Effects on Dopaminergic Neurons Are Secondary in COX-Deficient Locomotor Dysfunction in Drosophila
Cagri Yalgin,
Bohdana Rovenko,
Ana Andjelković,
Margot Neefjes,
Burak Oymak,
Eric Dufour,
Ville Hietakangas,
Howard T. Jacobs
Affiliations
Cagri Yalgin
Faculty of Medicine and Health Technology, FI-33014 Tampere University, Finland; Institute of Biotechnology, FI-00014 University of Helsinki, Finland
Bohdana Rovenko
Institute of Biotechnology, FI-00014 University of Helsinki, Finland; Faculty of Biological and Environmental Sciences, FI-00014 University of Helsinki, Finland
Ana Andjelković
Faculty of Medicine and Health Technology, FI-33014 Tampere University, Finland
Margot Neefjes
Faculty of Medicine and Health Technology, FI-33014 Tampere University, Finland; Institute of Biotechnology, FI-00014 University of Helsinki, Finland
Burak Oymak
Institute of Biotechnology, FI-00014 University of Helsinki, Finland
Eric Dufour
Faculty of Medicine and Health Technology, FI-33014 Tampere University, Finland
Ville Hietakangas
Institute of Biotechnology, FI-00014 University of Helsinki, Finland; Faculty of Biological and Environmental Sciences, FI-00014 University of Helsinki, Finland
Howard T. Jacobs
Faculty of Medicine and Health Technology, FI-33014 Tampere University, Finland; Corresponding author
Summary: Dopaminergic (DA) neurons have been implicated as key targets in neurological disorders, notably those involving locomotor impairment, and are considered to be highly vulnerable to mitochondrial dysfunction, a common feature of such diseases.
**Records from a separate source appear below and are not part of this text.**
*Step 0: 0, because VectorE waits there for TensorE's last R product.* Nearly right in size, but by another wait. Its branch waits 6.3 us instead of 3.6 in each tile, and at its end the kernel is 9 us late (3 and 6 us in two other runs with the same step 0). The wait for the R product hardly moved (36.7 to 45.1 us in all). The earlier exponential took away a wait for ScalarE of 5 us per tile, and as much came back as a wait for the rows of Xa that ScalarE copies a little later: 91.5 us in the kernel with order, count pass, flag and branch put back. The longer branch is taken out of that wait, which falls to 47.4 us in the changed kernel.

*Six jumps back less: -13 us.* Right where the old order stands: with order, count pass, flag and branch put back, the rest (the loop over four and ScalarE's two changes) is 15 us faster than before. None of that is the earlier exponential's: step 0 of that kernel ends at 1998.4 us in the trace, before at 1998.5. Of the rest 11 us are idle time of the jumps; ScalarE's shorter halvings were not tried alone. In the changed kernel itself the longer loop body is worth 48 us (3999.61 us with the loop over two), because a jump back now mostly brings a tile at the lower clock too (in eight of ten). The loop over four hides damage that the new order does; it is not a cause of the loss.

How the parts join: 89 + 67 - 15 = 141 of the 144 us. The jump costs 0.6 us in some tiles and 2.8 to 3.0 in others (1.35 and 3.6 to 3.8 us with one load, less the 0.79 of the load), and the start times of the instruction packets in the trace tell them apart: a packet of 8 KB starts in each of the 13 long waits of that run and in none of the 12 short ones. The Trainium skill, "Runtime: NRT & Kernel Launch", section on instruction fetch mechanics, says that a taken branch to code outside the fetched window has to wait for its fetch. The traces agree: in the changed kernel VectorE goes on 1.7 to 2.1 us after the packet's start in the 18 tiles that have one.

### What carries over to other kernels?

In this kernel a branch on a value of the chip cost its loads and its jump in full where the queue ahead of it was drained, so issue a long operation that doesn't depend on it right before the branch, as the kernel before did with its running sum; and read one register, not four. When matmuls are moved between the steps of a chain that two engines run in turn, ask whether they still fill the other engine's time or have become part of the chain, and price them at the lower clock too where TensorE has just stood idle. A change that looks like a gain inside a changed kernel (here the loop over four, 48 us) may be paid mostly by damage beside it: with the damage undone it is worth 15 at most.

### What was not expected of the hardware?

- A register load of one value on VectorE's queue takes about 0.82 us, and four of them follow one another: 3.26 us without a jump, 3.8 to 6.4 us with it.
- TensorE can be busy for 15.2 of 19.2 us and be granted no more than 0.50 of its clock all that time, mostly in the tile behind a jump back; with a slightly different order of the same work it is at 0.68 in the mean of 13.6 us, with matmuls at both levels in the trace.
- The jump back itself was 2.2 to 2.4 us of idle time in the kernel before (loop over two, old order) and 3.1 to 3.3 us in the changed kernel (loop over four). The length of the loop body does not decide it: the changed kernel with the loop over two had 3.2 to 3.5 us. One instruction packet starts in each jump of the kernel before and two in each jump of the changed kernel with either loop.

Here we investigated a Drosophila model of locomotor disorders in which functional impairment is brought about by pan-neuronal RNAi knockdown of subunit COX7A of cytochrome oxidase (COX). Despite minimal neuronal loss by apoptosis, the expression and activity of tyrosine hydroxylase was decreased by half. Surprisingly, COX7A knockdown specifically targeted to DA neurons did not produce locomotor defect. Instead, using various drivers, we found that COX7A knockdown in specific groups of cholinergic and glutamatergic neurons underlay the phenotype. Based on our main finding, the vulnerability of DA neurons to mitochondrial dysfunction as a cause of impaired locomotion in other organisms, including mammals, warrants detailed investigation.